Le voilà sur les panneaux publicitaires de la gare. Le voilà sur des banderoles suspendues à des lampadaires. Le voilà – enfin, pas lui, un de ses personnages – dans GialappaShow, une émission de comédie satirique dans la veine de Saturday Night Live, qui fait des sketchs mettant en scène le caniche aux cheveux roux de Sinner et sa manière méticuleusement uniforme de parler.

Et le voilà sur le terrain, époustouflant pratiquement tous ceux qui ne sont pas Carlos Alcaraz comme il l’a fait pendant la majeure partie de l’année, slalomant jusqu’aux demi-finales avec trois victoires sur trois et le bruit d’environ 12 000 fans autour de ses oreilles sur chaque point.

Il y a trois ans, malgré des éclairs de génie, Sinner avait en quelque sorte stagné dans le no man’s land du tennis.

Il y a deux ans, il était en chantier et n’a pas réussi à se qualifier pour la finale du Tour de fin de saison ici à Turin, la ville qui était censée être son terrain de jeu dans le nord de l’Italie.
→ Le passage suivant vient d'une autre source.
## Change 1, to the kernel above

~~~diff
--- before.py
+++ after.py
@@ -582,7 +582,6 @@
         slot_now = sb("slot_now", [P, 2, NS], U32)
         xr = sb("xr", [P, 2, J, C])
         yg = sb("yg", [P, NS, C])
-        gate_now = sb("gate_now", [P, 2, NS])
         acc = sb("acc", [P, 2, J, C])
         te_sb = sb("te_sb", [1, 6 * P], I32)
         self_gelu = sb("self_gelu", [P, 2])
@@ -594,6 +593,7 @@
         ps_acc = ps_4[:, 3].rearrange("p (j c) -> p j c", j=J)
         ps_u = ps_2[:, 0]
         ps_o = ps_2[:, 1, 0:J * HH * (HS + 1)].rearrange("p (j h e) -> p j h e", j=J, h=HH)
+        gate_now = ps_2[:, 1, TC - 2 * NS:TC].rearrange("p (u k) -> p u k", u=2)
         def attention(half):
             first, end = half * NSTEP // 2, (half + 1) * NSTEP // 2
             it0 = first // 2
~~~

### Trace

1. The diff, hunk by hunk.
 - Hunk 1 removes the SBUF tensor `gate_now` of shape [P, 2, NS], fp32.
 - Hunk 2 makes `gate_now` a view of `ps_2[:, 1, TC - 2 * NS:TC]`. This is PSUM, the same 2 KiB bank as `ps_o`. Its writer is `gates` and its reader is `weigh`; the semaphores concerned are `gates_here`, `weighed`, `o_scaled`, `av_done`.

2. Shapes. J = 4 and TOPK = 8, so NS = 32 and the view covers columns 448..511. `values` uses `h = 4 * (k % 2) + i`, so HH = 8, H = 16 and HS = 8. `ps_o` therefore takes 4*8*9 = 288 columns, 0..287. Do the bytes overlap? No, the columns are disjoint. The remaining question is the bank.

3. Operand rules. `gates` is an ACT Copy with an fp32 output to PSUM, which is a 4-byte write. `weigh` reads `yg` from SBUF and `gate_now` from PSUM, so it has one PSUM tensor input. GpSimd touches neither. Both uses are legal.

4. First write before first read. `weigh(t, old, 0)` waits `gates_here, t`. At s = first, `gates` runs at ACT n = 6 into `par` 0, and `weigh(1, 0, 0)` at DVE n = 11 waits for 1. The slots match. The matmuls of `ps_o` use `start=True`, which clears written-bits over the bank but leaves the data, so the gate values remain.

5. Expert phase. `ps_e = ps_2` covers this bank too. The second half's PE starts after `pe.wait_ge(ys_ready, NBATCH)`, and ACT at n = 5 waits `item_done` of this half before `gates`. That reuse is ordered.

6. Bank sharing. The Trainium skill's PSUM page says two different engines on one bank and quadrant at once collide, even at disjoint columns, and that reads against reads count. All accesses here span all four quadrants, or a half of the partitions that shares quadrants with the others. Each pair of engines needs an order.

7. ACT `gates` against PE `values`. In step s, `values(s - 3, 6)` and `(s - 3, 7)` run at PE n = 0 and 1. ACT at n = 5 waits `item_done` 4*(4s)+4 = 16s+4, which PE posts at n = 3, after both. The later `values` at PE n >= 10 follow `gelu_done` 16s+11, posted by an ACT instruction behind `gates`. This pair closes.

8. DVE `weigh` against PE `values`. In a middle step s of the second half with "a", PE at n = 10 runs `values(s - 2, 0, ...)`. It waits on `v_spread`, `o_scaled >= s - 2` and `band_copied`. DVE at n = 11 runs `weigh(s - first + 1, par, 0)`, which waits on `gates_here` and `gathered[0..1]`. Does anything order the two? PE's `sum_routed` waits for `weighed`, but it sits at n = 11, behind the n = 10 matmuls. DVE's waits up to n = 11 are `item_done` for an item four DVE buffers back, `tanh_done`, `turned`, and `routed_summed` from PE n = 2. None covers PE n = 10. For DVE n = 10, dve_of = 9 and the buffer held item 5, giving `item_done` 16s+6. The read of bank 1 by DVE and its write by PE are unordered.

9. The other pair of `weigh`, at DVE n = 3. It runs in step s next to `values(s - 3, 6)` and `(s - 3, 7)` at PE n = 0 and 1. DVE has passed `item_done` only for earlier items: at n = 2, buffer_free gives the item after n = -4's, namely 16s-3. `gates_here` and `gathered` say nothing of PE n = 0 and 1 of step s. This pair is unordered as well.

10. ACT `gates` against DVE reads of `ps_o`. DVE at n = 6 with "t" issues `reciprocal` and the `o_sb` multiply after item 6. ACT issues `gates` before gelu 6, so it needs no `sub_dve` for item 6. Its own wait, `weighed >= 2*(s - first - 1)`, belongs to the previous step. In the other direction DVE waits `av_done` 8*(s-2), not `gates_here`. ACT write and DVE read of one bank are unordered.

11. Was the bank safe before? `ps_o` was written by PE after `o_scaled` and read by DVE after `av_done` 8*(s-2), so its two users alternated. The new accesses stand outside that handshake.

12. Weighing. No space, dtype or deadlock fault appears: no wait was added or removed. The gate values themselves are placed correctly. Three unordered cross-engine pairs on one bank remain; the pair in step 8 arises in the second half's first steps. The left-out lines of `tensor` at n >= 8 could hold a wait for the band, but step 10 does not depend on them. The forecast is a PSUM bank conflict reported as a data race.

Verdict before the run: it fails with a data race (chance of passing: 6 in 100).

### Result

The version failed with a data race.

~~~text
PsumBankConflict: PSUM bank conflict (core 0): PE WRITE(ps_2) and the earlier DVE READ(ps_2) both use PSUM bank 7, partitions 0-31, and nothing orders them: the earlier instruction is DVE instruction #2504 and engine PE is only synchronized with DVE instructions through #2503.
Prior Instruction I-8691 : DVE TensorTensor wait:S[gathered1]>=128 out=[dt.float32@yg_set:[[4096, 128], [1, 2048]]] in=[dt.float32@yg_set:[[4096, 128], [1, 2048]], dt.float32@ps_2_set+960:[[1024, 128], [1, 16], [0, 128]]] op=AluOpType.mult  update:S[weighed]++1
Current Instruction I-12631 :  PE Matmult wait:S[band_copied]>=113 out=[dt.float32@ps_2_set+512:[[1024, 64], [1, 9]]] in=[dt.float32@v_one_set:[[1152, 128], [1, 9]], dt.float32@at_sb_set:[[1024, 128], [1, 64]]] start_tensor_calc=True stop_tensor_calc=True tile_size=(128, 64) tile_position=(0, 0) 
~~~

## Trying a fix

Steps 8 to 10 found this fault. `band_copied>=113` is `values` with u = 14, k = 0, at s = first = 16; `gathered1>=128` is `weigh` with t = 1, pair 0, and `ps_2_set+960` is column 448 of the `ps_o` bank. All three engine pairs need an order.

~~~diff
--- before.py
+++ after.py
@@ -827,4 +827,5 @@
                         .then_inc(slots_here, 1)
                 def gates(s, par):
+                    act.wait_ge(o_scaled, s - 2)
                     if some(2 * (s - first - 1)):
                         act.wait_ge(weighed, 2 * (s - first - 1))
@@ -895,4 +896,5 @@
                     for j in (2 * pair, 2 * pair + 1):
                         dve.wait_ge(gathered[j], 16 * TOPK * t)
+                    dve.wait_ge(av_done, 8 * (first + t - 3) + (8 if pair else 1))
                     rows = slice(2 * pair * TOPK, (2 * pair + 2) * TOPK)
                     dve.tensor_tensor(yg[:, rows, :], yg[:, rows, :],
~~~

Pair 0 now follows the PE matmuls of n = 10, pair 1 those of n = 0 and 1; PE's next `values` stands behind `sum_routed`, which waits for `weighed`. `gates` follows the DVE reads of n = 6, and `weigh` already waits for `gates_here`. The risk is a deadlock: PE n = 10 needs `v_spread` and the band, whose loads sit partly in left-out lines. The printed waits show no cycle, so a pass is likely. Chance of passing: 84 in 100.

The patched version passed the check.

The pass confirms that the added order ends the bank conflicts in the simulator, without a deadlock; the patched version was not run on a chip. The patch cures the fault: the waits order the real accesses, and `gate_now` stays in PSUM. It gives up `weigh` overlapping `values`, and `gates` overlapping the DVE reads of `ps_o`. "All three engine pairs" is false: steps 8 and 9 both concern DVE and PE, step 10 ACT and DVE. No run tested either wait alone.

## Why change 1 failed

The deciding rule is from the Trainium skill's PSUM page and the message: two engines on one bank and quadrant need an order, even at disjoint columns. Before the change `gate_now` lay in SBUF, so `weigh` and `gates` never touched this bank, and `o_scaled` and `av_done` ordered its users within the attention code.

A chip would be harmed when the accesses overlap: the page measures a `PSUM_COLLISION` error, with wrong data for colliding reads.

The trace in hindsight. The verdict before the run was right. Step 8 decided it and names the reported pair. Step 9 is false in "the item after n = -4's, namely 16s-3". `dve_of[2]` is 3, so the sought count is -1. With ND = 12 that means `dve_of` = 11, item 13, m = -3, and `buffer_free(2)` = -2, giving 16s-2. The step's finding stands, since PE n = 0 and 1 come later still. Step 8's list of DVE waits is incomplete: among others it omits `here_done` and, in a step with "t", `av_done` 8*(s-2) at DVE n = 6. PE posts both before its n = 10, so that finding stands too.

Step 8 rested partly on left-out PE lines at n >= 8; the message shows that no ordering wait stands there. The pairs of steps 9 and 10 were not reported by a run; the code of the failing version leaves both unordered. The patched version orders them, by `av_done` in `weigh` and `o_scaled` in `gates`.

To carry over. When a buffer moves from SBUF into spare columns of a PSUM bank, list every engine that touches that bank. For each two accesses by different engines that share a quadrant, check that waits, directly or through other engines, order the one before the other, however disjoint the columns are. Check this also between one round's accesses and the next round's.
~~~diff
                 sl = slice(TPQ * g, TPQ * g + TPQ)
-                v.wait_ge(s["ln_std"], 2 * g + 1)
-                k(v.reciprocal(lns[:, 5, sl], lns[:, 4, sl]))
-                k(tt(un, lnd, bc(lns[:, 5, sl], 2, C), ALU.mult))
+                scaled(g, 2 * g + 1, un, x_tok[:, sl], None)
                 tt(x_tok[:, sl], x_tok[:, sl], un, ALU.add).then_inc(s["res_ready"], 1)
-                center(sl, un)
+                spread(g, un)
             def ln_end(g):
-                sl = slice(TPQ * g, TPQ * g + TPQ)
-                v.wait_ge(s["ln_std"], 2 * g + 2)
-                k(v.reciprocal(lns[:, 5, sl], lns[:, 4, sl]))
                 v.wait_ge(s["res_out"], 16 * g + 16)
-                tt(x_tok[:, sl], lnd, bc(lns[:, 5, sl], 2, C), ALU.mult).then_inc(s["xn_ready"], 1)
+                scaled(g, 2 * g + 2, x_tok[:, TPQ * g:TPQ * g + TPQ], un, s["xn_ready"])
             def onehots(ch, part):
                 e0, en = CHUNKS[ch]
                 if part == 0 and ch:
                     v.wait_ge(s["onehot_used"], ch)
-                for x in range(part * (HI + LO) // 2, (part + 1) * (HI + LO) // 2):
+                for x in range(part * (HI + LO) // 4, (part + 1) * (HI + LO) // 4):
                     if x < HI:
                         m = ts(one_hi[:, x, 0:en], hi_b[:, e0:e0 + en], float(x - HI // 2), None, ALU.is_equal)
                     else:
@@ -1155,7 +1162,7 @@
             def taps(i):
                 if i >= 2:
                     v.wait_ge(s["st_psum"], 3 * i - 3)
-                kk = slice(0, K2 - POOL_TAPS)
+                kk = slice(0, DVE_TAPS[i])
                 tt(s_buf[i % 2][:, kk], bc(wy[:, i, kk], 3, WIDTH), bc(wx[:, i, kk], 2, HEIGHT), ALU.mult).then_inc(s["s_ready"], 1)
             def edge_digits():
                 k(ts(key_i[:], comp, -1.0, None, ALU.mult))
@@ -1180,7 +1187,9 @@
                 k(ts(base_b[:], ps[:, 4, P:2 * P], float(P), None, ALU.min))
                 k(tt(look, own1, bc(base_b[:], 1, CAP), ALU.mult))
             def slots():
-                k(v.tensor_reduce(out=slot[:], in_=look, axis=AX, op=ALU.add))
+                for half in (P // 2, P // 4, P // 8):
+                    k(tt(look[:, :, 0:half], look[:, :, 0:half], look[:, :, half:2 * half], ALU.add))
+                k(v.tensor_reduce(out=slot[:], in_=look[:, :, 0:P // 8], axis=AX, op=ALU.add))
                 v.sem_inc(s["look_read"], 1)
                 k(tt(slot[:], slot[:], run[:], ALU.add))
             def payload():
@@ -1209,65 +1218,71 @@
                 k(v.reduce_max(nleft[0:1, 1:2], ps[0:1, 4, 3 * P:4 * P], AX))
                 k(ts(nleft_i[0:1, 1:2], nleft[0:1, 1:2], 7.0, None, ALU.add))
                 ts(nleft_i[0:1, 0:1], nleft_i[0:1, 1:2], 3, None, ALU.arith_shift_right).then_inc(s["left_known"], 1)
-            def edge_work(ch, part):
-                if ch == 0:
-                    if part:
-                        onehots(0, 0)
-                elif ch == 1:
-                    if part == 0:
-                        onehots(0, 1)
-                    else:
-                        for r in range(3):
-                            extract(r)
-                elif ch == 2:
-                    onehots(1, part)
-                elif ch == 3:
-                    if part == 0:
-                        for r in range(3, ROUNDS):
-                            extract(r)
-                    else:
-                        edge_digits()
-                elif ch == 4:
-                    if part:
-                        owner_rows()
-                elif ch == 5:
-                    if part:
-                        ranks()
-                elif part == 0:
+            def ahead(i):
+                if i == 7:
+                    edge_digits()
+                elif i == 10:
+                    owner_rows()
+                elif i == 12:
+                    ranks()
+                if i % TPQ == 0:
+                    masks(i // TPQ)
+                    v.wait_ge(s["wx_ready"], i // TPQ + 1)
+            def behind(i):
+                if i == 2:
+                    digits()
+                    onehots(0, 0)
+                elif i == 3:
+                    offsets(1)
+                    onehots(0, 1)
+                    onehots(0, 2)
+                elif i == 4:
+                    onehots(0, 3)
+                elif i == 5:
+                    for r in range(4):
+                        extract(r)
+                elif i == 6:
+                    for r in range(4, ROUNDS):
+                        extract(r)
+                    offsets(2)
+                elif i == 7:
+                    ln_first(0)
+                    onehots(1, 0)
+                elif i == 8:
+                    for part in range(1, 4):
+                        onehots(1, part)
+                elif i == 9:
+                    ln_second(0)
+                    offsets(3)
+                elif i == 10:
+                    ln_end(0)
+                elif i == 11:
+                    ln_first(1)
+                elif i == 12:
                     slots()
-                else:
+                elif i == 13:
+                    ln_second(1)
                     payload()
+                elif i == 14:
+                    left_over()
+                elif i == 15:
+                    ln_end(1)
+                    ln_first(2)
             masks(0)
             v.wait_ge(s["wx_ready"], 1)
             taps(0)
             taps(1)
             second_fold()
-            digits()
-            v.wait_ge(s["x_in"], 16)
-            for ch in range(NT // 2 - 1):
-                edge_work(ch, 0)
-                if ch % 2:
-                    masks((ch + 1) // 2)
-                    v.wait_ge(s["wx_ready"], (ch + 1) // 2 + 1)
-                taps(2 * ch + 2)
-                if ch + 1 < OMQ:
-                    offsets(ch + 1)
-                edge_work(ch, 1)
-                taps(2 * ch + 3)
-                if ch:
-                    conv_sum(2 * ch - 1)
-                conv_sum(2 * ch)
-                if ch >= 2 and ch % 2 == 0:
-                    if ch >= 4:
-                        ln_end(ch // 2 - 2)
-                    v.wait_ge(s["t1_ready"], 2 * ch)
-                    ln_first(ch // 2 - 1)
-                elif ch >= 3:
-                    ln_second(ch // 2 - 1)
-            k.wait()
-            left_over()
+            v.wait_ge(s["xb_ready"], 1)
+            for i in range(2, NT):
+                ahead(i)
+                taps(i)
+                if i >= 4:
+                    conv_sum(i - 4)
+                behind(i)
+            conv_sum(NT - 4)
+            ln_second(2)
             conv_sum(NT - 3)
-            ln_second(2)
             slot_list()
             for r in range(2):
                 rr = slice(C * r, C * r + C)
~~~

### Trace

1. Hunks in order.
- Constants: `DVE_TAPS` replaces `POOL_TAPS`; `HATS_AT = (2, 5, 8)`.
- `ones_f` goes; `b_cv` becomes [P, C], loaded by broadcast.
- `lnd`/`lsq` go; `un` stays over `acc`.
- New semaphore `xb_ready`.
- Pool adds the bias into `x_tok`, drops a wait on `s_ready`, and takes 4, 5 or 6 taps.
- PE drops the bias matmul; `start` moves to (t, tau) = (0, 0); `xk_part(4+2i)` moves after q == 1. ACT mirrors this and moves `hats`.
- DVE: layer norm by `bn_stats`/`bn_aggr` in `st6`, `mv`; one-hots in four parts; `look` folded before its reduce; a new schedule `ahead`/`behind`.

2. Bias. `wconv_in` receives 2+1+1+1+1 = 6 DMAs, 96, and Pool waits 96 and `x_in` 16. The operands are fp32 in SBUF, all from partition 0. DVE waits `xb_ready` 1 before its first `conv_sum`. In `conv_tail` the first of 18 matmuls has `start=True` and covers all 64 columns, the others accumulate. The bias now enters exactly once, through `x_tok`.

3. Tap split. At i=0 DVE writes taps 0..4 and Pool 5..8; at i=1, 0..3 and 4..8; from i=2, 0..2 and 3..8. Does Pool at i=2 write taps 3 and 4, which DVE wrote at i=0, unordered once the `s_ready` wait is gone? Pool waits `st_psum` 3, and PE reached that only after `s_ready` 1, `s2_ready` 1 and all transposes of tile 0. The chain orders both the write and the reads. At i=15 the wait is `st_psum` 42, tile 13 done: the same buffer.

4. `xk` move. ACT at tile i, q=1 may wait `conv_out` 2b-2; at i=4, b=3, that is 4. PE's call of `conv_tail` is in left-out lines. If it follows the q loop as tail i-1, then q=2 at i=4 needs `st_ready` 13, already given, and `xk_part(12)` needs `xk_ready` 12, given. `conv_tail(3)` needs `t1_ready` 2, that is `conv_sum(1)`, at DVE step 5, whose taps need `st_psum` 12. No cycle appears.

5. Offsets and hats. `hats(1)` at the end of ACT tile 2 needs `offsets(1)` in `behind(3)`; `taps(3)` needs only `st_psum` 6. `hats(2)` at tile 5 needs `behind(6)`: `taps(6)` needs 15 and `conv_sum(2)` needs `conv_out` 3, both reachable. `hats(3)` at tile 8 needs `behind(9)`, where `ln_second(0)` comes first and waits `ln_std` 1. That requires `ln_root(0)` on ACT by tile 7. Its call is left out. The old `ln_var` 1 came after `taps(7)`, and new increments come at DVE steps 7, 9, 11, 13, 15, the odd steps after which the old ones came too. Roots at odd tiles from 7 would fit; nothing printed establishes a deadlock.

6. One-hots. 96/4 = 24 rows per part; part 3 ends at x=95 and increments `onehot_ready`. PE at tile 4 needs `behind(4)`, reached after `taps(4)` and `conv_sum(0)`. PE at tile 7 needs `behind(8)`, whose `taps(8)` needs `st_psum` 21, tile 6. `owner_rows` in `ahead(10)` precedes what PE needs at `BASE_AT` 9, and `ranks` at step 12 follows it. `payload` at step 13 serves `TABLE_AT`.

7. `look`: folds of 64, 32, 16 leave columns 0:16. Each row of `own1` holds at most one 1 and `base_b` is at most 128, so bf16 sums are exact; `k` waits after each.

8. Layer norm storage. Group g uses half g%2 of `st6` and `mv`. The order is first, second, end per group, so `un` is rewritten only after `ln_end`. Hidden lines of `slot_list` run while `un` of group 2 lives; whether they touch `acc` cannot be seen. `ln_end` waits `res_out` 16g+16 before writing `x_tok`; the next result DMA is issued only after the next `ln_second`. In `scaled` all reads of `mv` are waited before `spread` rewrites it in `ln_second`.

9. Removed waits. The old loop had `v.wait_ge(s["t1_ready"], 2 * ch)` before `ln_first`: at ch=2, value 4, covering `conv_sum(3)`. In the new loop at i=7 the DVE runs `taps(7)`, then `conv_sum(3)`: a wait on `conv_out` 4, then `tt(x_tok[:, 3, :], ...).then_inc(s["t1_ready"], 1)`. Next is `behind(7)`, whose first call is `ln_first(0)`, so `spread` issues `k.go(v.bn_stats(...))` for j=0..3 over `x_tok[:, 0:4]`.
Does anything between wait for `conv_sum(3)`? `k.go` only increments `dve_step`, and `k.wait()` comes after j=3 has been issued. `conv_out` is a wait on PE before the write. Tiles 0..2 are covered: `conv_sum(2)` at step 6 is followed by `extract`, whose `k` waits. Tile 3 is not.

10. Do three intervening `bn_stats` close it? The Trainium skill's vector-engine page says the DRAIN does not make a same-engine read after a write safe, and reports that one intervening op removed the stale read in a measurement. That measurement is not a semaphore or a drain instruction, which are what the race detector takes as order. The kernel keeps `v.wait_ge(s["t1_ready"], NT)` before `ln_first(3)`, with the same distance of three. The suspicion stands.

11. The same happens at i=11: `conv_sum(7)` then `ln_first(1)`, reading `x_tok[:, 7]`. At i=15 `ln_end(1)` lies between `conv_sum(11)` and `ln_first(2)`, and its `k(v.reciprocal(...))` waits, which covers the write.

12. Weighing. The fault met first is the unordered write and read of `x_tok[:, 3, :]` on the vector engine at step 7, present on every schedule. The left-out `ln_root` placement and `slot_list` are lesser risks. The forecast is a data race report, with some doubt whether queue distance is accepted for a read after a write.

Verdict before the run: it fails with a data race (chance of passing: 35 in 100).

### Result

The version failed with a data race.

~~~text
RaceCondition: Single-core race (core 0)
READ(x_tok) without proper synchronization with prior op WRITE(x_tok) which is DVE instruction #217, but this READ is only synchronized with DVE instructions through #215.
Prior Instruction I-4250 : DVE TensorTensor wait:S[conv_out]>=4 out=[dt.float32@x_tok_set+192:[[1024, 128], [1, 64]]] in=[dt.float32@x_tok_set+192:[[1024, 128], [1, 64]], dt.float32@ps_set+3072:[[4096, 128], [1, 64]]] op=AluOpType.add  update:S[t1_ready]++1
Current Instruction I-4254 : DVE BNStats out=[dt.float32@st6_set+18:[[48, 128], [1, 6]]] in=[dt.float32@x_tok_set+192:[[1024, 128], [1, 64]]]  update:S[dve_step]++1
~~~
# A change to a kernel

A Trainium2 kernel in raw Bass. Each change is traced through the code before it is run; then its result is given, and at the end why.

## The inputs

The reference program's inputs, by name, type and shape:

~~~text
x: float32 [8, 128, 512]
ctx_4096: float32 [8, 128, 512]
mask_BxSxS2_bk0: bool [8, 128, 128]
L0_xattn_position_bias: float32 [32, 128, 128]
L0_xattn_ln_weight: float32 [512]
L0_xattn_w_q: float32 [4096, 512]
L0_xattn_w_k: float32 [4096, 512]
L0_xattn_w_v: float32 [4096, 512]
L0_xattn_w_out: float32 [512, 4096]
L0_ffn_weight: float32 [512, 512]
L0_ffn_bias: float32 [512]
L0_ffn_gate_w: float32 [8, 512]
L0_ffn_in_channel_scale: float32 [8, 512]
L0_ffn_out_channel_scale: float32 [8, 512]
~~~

Il y a un an, il avait perdu en finale contre Novak Djokovic mais l’avait battu en cours de route, faisant allusion haut et fort à ce qui pourrait arriver. Alcaraz a déclaré qu’il était le prochain numéro 1.

Cette année, il a réalisé cette prophétie : il est numéro un mondial et peut-être l’athlète le plus populaire d’Italie, un pays qui n’a plus beaucoup d’oxygène sportif une fois que le football est à bout.

« C’est différent », a déclaré Sinner mardi à propos de la compétition à domicile pour la première fois depuis près d’un an.

« Je ne prends jamais ces chances pour acquises. »


Jannik Sinner n’a pas vraiment besoin de demander plus de bruit à un public italien. (Clive Brunskill/Getty Images)

L’Italie possède un long et illustre tapis roulant de stars du football. Les personnalités majeures d’autres sports, en particulier celles qui peuvent pénétrer la conscience de personnes peu attentives au sport, sont beaucoup plus rares. Mais le pays a le moyen de se rallier puissamment à ses champions olympiques et à ses vedettes dans d’autres sports.

Pendant des années, le motocycliste Valentino Rossi puis la nageuse Federica Pellegrini ont fait fureur. Ceux qui n’ont jamais chaussé de fixations de ski savent tout sur Sofia Goggia, championne olympique de descente en 2018. Sinner est la dernière d’entre elles, et peut-être la plus adorée. L’Inter Milan a affronté Naples dimanche dans une confrontation entre deux des plus grands clubs de football italiens. Le match a attiré 1,7 million de téléspectateurs en Italie. Le match de Sinner contre l’Australien Alex de Minaur, un match loin d’être glamour, a attiré 2,27 millions.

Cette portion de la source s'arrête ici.